* **Your objective**
These entries are to be set down again exactly.
━━ Extracted entries
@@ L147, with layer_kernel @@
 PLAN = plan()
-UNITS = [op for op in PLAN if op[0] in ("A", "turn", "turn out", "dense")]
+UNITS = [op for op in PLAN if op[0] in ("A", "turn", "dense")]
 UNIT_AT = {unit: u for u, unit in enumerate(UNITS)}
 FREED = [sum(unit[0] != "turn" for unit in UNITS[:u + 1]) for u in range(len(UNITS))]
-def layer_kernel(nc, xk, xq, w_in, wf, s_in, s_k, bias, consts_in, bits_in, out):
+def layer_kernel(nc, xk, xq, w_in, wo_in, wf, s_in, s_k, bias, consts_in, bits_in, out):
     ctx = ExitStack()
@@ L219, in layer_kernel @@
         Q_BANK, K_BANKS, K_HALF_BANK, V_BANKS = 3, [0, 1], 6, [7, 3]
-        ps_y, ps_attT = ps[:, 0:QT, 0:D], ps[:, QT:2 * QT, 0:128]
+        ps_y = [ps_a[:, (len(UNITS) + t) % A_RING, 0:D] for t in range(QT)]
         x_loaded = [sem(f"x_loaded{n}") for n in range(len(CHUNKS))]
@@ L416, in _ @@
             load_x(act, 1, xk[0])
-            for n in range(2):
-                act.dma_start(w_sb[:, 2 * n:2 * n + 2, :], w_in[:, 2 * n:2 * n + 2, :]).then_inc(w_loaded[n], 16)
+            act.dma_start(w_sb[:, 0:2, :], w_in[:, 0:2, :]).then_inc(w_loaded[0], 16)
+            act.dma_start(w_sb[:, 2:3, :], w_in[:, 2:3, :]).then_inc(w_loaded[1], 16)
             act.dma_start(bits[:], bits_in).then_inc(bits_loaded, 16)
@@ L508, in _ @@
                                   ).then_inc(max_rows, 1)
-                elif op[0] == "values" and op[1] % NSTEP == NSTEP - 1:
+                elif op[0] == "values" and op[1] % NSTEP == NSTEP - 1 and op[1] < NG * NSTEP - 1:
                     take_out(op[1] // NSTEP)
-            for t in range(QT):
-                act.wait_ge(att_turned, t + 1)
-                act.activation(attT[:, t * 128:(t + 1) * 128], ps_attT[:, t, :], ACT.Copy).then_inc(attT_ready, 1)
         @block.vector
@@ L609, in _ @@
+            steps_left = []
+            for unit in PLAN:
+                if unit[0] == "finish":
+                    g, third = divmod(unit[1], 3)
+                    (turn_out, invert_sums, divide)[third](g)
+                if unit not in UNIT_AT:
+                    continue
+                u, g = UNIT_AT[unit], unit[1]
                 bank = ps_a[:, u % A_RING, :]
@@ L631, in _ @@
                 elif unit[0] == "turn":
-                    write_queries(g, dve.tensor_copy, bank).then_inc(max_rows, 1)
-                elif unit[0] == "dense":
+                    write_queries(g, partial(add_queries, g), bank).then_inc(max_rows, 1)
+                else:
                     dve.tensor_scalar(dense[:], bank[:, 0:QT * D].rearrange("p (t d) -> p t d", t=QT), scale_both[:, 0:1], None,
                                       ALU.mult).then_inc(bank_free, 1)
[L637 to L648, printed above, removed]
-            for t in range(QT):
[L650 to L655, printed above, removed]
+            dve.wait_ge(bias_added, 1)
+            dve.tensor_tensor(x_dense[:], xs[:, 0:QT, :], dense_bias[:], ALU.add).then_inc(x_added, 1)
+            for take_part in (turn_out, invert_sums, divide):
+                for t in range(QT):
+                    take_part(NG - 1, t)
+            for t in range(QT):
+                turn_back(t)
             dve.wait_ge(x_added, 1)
━━━━
* **Solution for this task**
@@ L147, with layer_kernel @@
 PLAN = plan()
-UNITS = [op for op in PLAN if op[0] in ("A", "turn", "turn out", "dense")]
+UNITS = [op for op in PLAN if op[0] in ("A", "turn", "dense")]
 UNIT_AT = {unit: u for u, unit in enumerate(UNITS)}
 FREED = [sum(unit[0] != "turn" for unit in UNITS[:u + 1]) for u in range(len(UNITS))]
-def layer_kernel(nc, xk, xq, w_in, wf, s_in, s_k, bias, consts_in, bits_in, out):
+def layer_kernel(nc, xk, xq, w_in, wo_in, wf, s_in, s_k, bias, consts_in, bits_in, out):
     ctx = ExitStack()
@@ L219, in layer_kernel @@
         Q_BANK, K_BANKS, K_HALF_BANK, V_BANKS = 3, [0, 1], 6, [7, 3]
-        ps_y, ps_attT = ps[:, 0:QT, 0:D], ps[:, QT:2 * QT, 0:128]
+        ps_y = [ps_a[:, (len(UNITS) + t) % A_RING, 0:D] for t in range(QT)]
         x_loaded = [sem(f"x_loaded{n}") for n in range(len(CHUNKS))]
@@ L416, in _ @@
             load_x(act, 1, xk[0])
-            for n in range(2):
-                act.dma_start(w_sb[:, 2 * n:2 * n + 2, :], w_in[:, 2 * n:2 * n + 2, :]).then_inc(w_loaded[n], 16)
+            act.dma_start(w_sb[:, 0:2, :], w_in[:, 0:2, :]).then_inc(w_loaded[0], 16)
+            act.dma_start(w_sb[:, 2:3, :], w_in[:, 2:3, :]).then_inc(w_loaded[1], 16)
             act.dma_start(bits[:], bits_in).then_inc(bits_loaded, 16)
@@ L508, in _ @@
                                   ).then_inc(max_rows, 1)
-                elif op[0] == "values" and op[1] % NSTEP == NSTEP - 1:
+                elif op[0] == "values" and op[1] % NSTEP == NSTEP - 1 and op[1] < NG * NSTEP - 1:
                     take_out(op[1] // NSTEP)
-            for t in range(QT):
-                act.wait_ge(att_turned, t + 1)
-                act.activation(attT[:, t * 128:(t + 1) * 128], ps_attT[:, t, :], ACT.Copy).then_inc(attT_ready, 1)
         @block.vector
@@ L609, in _ @@
+            steps_left = []
+            for unit in PLAN:
+                if unit[0] == "finish":
+                    g, third = divmod(unit[1], 3)
+                    (turn_out, invert_sums, divide)[third](g)
+                if unit not in UNIT_AT:
+                    continue
+                u, g = UNIT_AT[unit], unit[1]
                 bank = ps_a[:, u % A_RING, :]
@@ L631, in _ @@
                 elif unit[0] == "turn":
-                    write_queries(g, dve.tensor_copy, bank).then_inc(max_rows, 1)
-                elif unit[0] == "dense":
+                    write_queries(g, partial(add_queries, g), bank).then_inc(max_rows, 1)
+                else:
                     dve.tensor_scalar(dense[:], bank[:, 0:QT * D].rearrange("p (t d) -> p t d", t=QT), scale_both[:, 0:1], None,
                                       ALU.mult).then_inc(bank_free, 1)
[L637 to L648, printed above, removed]
-            for t in range(QT):
[L650 to L655, printed above, removed]
+            dve.wait_ge(bias_added, 1)
+            dve.tensor_tensor(x_dense[:], xs[:, 0:QT, :], dense_bias[:], ALU.add).then_inc(x_added, 1)
+            for take_part in (turn_out, invert_sums, divide):
+                for t in range(QT):
+                    take_part(NG - 1, t)
+            for t in range(QT):
+                turn_back(t)
             dve.wait_ge(x_added, 1)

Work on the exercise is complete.